Court Opinion

ID: 9677032
Source: CourtListenerOpinion
Date Created: 2023-08-24 05:41:31.457874+00
Date Added: 2024-06-11T18:16:53.252325
License: Public Domain

SAAD, J.
(dissenting). I respectfully dissent. While, under the Freedom of Information Act, MCL 15.231 et seq., the public has the right to documents that show how much public money was spent on pensions for public employees, the request here exceeds that right. The FOIA does not require the defendant boards to disclose documents that reveal how much any specifically identified individual receives in annual pension *292payments. And, because the majority’s holding goes too far, I dissent.
During oral argument, counsel for the boards pointed out, without contradiction or rebuttal, that the majority of the money used to pay the pensions of the retired police officers and firefighters is earned by the retirement funds, not contributed by the public. That is, the money ultimately used to pay pensions comes from three distinct sources: (1) public contributions, (2) employee contributions, including employee investment decisions (such as “buying years of service” or using accumulated sick leave), and (3) earnings achieved through investment decisions by the board.

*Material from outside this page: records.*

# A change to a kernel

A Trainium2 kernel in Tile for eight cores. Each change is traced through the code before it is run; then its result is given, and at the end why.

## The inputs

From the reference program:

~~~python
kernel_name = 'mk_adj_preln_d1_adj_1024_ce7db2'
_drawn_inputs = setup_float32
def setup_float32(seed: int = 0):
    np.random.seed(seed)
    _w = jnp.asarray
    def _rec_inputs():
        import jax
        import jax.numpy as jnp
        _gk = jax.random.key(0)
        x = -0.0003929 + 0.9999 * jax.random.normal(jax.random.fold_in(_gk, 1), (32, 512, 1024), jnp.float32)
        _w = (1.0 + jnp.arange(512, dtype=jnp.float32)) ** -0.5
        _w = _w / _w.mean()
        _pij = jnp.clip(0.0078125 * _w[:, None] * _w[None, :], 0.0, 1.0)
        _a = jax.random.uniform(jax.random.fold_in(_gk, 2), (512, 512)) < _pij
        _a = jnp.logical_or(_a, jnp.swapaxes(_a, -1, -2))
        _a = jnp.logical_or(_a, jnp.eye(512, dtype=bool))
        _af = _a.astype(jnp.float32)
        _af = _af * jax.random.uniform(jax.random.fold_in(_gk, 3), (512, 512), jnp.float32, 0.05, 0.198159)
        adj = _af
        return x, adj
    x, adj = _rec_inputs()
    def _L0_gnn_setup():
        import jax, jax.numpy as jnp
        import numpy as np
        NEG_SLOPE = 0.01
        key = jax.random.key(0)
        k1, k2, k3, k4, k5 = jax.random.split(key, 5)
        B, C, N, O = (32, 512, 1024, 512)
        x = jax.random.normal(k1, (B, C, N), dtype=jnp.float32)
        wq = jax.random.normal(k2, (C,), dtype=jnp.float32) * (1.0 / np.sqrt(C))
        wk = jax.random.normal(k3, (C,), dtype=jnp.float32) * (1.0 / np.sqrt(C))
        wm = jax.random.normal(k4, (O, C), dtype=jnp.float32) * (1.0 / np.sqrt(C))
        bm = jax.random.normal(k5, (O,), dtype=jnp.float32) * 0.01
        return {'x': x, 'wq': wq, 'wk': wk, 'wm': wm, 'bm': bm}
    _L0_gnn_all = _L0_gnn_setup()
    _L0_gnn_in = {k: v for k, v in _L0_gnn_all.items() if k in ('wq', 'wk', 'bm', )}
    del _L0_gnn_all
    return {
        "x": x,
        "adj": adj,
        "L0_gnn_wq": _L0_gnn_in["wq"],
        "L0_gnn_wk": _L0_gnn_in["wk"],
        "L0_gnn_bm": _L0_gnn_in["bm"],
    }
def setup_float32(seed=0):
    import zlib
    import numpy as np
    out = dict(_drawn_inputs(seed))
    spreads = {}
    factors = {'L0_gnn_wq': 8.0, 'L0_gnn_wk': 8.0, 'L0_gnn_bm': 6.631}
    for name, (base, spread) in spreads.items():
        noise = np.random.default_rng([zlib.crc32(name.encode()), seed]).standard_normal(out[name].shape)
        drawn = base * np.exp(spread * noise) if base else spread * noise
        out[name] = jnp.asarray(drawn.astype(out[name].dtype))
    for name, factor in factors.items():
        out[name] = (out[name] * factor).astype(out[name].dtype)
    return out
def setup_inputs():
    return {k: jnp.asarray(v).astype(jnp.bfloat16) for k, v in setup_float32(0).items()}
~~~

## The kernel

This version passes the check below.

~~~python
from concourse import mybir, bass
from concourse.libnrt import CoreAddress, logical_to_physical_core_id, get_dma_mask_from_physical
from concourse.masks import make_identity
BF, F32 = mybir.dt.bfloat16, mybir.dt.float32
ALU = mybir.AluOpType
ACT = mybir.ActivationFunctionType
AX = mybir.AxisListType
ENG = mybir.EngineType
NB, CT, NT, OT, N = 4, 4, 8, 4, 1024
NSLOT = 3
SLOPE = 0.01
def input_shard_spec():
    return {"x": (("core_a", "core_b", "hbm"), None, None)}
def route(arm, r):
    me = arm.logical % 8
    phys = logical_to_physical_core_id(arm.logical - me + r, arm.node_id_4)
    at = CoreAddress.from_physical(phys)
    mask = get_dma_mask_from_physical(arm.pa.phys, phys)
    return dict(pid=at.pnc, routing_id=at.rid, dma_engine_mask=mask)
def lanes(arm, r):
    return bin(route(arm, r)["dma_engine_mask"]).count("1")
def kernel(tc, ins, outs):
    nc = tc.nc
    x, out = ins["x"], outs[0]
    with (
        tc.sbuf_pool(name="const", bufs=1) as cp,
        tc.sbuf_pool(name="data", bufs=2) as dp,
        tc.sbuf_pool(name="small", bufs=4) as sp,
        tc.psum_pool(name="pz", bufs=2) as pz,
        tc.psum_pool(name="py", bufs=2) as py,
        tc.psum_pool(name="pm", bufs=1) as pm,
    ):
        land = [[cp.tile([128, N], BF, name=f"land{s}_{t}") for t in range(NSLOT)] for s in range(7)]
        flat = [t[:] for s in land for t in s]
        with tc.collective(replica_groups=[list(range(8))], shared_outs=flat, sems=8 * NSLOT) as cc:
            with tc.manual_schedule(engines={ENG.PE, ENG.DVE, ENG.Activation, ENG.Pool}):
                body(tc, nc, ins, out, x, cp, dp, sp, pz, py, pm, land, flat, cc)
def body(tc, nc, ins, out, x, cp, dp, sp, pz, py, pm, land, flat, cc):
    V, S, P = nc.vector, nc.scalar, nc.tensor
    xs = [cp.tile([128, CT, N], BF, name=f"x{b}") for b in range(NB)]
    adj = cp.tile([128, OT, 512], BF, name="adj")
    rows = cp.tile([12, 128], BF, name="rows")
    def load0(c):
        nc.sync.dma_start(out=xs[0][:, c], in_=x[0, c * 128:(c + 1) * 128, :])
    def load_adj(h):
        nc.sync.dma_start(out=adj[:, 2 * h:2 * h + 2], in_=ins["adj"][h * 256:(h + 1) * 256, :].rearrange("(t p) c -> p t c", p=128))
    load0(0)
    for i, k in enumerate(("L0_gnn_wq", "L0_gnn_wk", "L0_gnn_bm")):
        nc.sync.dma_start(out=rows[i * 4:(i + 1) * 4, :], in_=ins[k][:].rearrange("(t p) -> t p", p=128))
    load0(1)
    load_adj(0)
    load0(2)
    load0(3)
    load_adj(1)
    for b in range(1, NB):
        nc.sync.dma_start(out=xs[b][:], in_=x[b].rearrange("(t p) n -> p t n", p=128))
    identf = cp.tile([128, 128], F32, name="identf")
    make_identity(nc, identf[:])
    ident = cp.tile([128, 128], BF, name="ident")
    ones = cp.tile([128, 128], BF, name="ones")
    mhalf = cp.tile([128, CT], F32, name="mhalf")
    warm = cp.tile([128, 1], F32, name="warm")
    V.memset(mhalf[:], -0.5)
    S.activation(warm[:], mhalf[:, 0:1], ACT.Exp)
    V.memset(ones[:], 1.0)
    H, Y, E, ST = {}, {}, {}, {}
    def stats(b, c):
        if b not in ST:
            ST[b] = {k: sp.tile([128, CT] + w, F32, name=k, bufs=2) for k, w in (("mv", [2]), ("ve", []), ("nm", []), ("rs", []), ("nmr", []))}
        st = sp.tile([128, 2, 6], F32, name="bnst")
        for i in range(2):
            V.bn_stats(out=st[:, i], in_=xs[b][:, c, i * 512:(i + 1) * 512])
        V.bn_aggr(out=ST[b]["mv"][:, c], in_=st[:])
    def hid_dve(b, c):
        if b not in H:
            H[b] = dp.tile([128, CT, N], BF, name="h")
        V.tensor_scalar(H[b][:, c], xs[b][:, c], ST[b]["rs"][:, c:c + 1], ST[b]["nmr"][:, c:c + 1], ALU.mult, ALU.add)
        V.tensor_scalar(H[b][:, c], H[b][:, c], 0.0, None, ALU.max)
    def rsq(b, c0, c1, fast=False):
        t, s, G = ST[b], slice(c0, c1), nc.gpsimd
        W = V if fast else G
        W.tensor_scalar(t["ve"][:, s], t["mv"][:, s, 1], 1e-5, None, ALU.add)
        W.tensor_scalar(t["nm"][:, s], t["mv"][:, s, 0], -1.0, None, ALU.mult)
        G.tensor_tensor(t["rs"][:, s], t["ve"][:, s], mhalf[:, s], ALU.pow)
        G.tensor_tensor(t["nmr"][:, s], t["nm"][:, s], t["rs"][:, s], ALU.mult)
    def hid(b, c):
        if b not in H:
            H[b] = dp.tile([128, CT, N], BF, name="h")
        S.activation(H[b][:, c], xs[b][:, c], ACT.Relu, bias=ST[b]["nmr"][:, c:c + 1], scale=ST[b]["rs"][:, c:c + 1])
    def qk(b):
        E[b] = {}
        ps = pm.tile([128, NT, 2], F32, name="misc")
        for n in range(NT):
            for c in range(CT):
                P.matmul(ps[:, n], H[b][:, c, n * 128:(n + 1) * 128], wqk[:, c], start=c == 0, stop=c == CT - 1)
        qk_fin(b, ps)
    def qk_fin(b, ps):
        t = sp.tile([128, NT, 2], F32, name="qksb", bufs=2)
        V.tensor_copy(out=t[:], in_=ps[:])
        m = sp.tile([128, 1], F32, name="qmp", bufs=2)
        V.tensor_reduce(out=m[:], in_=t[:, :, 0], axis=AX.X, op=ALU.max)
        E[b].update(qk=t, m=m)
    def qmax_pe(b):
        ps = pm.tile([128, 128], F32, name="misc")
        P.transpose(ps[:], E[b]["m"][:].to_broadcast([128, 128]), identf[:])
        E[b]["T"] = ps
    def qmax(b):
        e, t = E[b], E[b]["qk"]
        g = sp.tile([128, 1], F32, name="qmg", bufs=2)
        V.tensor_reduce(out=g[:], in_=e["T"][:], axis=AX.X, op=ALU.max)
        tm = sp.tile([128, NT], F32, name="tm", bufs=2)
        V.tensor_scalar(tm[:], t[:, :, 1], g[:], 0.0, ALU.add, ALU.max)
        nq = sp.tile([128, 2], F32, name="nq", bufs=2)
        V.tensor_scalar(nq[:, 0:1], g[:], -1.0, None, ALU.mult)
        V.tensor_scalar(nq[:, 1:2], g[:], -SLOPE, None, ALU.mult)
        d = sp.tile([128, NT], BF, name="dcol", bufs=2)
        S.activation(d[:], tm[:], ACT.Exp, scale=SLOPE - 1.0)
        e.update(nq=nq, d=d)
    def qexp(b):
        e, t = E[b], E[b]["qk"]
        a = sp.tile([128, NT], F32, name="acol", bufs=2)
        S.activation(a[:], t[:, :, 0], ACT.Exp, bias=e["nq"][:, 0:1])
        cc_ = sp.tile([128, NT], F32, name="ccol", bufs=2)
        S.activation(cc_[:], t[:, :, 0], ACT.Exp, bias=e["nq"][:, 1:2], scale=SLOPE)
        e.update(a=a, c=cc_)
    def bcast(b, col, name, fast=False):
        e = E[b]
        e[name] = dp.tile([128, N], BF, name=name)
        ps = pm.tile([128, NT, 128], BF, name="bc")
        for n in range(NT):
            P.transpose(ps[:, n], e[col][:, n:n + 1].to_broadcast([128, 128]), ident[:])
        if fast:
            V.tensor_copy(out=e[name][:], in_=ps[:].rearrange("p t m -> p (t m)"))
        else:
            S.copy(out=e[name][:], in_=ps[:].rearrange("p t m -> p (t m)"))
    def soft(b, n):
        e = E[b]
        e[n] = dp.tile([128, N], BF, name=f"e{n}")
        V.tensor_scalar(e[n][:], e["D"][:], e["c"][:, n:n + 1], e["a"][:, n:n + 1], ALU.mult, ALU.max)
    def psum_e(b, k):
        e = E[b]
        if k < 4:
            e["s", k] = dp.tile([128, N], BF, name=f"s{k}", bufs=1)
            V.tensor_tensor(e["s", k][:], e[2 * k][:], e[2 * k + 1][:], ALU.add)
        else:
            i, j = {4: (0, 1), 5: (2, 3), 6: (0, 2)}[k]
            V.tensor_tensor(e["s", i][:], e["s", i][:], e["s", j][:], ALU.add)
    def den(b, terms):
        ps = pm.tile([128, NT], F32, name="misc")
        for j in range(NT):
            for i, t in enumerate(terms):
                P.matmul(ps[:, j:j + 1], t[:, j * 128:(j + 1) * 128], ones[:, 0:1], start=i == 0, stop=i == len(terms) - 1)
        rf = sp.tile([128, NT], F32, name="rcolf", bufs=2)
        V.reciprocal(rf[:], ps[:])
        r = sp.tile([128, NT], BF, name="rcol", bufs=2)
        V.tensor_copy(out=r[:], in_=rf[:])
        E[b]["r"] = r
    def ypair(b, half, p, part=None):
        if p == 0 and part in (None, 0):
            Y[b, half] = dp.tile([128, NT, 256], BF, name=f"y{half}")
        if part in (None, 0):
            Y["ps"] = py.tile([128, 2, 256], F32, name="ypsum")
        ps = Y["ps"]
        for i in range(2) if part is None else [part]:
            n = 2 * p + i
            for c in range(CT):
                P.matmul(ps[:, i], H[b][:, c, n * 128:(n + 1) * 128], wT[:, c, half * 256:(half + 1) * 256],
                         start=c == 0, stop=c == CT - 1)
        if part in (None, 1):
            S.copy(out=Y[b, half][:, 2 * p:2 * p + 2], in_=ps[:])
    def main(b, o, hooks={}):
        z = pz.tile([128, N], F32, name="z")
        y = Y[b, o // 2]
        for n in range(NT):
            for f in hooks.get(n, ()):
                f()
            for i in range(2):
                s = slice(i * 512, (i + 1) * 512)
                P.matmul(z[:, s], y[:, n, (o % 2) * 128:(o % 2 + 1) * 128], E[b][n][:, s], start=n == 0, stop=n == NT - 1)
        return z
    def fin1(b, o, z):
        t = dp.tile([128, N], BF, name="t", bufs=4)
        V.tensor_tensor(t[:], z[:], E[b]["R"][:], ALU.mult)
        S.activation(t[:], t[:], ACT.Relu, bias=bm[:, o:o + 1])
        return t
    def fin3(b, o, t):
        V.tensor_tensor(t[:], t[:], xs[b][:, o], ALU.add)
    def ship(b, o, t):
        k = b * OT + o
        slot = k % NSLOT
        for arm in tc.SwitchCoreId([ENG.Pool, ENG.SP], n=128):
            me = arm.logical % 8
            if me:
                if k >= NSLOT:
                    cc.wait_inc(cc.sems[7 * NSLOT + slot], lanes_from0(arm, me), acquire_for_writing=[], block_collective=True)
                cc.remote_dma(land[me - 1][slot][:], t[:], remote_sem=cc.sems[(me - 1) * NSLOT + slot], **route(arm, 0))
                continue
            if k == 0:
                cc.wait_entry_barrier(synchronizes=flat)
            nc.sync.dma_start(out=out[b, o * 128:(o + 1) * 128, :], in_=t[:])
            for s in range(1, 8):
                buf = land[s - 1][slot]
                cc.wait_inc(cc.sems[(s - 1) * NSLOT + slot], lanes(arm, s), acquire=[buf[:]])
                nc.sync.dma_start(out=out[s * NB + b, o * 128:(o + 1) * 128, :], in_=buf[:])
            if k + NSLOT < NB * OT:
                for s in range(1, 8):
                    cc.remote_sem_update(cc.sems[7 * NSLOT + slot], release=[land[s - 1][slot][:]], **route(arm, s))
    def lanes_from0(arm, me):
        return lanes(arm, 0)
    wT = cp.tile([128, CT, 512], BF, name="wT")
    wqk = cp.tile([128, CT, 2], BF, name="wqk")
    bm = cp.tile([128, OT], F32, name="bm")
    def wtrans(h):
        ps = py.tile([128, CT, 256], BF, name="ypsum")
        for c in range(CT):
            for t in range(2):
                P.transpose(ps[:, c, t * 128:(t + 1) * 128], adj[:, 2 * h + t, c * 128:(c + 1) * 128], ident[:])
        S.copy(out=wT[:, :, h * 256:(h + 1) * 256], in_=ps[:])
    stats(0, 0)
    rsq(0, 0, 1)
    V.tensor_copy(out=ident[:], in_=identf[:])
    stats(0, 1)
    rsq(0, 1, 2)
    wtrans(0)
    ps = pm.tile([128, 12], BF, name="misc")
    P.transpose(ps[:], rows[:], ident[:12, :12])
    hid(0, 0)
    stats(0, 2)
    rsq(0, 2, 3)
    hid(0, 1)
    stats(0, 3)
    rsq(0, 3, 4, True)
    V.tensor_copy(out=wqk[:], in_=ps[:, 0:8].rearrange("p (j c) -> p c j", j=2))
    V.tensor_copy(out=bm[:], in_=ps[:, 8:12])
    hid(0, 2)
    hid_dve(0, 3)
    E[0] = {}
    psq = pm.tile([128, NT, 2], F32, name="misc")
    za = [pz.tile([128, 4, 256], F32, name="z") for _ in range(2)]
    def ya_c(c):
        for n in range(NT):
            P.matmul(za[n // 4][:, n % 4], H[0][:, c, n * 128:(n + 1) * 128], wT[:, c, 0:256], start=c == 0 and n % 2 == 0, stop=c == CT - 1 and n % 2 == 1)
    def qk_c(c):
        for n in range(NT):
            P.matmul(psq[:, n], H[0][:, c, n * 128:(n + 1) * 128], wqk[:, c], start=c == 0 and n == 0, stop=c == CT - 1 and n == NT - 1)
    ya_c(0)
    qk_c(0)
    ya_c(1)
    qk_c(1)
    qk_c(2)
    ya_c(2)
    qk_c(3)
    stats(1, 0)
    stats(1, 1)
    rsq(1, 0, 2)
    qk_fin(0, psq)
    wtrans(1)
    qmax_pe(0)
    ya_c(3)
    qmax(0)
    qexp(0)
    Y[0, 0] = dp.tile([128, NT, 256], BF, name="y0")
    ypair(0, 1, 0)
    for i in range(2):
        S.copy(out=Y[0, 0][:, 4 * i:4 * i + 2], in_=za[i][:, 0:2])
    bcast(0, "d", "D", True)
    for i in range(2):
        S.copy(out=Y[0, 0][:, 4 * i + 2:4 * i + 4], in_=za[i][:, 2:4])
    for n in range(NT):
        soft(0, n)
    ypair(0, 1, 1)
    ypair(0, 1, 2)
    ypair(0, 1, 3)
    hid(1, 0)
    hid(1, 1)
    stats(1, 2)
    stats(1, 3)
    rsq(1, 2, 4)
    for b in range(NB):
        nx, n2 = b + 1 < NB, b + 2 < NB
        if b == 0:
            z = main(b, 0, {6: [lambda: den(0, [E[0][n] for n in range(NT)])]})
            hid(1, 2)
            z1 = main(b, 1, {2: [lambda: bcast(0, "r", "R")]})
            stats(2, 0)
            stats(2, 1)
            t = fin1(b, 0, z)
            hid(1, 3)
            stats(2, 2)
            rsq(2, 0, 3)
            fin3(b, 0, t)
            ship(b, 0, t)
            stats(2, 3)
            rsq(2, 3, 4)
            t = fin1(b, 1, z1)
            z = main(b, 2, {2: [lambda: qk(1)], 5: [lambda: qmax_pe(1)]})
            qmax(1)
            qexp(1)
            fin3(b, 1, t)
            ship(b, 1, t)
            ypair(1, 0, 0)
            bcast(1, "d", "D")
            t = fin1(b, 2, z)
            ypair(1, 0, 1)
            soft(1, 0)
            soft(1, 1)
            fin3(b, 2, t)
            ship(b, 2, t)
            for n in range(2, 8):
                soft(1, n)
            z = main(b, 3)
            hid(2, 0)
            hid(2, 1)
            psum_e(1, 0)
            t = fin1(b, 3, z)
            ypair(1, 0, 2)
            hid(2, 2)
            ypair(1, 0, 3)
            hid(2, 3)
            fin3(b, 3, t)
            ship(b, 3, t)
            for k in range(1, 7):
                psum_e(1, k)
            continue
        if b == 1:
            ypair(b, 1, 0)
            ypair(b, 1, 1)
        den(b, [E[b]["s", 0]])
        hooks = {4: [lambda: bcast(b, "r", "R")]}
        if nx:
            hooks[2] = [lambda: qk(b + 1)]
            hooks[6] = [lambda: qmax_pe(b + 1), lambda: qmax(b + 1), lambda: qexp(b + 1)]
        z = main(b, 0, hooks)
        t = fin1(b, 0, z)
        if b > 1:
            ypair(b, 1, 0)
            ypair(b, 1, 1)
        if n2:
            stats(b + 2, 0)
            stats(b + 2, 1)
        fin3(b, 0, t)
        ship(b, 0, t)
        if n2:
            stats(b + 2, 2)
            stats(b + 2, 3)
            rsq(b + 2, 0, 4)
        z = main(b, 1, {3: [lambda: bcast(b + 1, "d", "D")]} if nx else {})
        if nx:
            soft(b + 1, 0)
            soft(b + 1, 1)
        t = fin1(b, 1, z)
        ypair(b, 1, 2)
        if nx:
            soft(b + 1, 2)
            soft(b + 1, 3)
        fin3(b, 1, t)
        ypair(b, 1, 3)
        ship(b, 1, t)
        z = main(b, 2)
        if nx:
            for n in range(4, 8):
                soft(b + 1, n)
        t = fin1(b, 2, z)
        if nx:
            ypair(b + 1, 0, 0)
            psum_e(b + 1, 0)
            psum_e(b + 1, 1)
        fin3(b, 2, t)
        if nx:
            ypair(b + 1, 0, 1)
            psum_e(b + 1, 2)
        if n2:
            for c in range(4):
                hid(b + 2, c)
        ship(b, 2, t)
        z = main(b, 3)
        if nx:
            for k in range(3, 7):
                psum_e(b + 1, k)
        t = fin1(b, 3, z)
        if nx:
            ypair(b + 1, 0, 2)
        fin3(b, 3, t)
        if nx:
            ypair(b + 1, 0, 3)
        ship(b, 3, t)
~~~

The majority incorrectly characterizes pension payments as “more comparable to public salaries than to private assets.” Ante, p 283. To the contrary, a salary is paid with current government funds, while the pension payments at issue are, in large part, comprised of money other than the amount originally paid into the retirement system. Thus, the amount of taxpayer dollars the government previously contributed into the retirement system should be disclosed, not how much individual retirees or their families receive as a result of personal investment decisions.
If, for example, the purpose of the FOIA request is to discover how much Southfield contributed to the “top twenty retirees,” then the only information the board is required to disclose is the money Southfield contributed to the retirement system, not the amounts received by retirees now, which includes employee contributions and investment-produced accumulations. The purpose of the FOIA is to show how government operates — in this instance, how government spends public funds on pensions. Again, this is accomplished by showing the *293amount of tax dollars the government entity contributed, not the amount now paid to select retirees.
Furthermore, the pension payments to any specific individual retiree or the retiree’s spouse or child is personal financial information and disclosure would constitute a clearly unwarranted invasion of privacy. Indeed, unless the public interest in disclosure outweighs the public interest in nondisclosure, the identities of law enforcement officers and relatives of active or retired law enforcement officers are exempt from FOIA. MCL 15.243(1)(s)(iv). Moreover, the FOIA exempts from disclosure personnel records of law enforcement agencies and makes no distinction between the records of active or retired officers. MCL 15.243(1)(s)(ix). Michigan case law has protected personal financial information of citizens from disclosure on the grounds of privacy, and we should do so here as well. Stone Street Capital, Inc v Bureau of State Lottery, 263 Mich App 683, 693; 689 NW2d 541 (2004).
Key to our analysis under the FOIA is that whatever information we hold to be subject to FOIA disclosure serves the interest of the FOIA — to inform citizens about how the government operates. Mager v Dep’t of State Police, 460 Mich 134, 145-146; 595 NW2d 142 (1999). And, therefore, here, the only amount that shows how the government operates — i.e., what it spends for pensions, is the amount the government contributes, not the amount the private citizen/retiree receives in pension payments. Moreover, because the individual retiree has a privacy interest in his or her personal financial information, we, as an appellate court, must ask the ultimate policy question: Does the public interest in disclosure here outweigh the retiree’s privacy interest? The answer is that the individual retiree’s privacy interests clearly outweigh whatever *294public interest there may be in disclosure of any specific individual’s pension payments. The reasons for this conclusion are clear. The retiree’s personal financial information, including decisions whether to designate a spouse or child to receive the pension, is and should remain private. And, because the public’s interest in knowing how its government operates can be accomplished by showing what the government contributed rather than what the retiree receives, a more limited ruling serves both the interests of the public and privacy.
Therefore, I would respectfully disagree with the majority and instead hold that the retirement boards must disclose what the respective governmental entities paid into the retirement system for the “top twenty,” not what any individual in the “top twenty” receives on an annual basis. Accordingly, I would reverse the trial court decision and hold that the pension boards have fully1 complied with the FOIA by supplying the information regarding the job category, amount and method of computation for the “top twenty” retirees.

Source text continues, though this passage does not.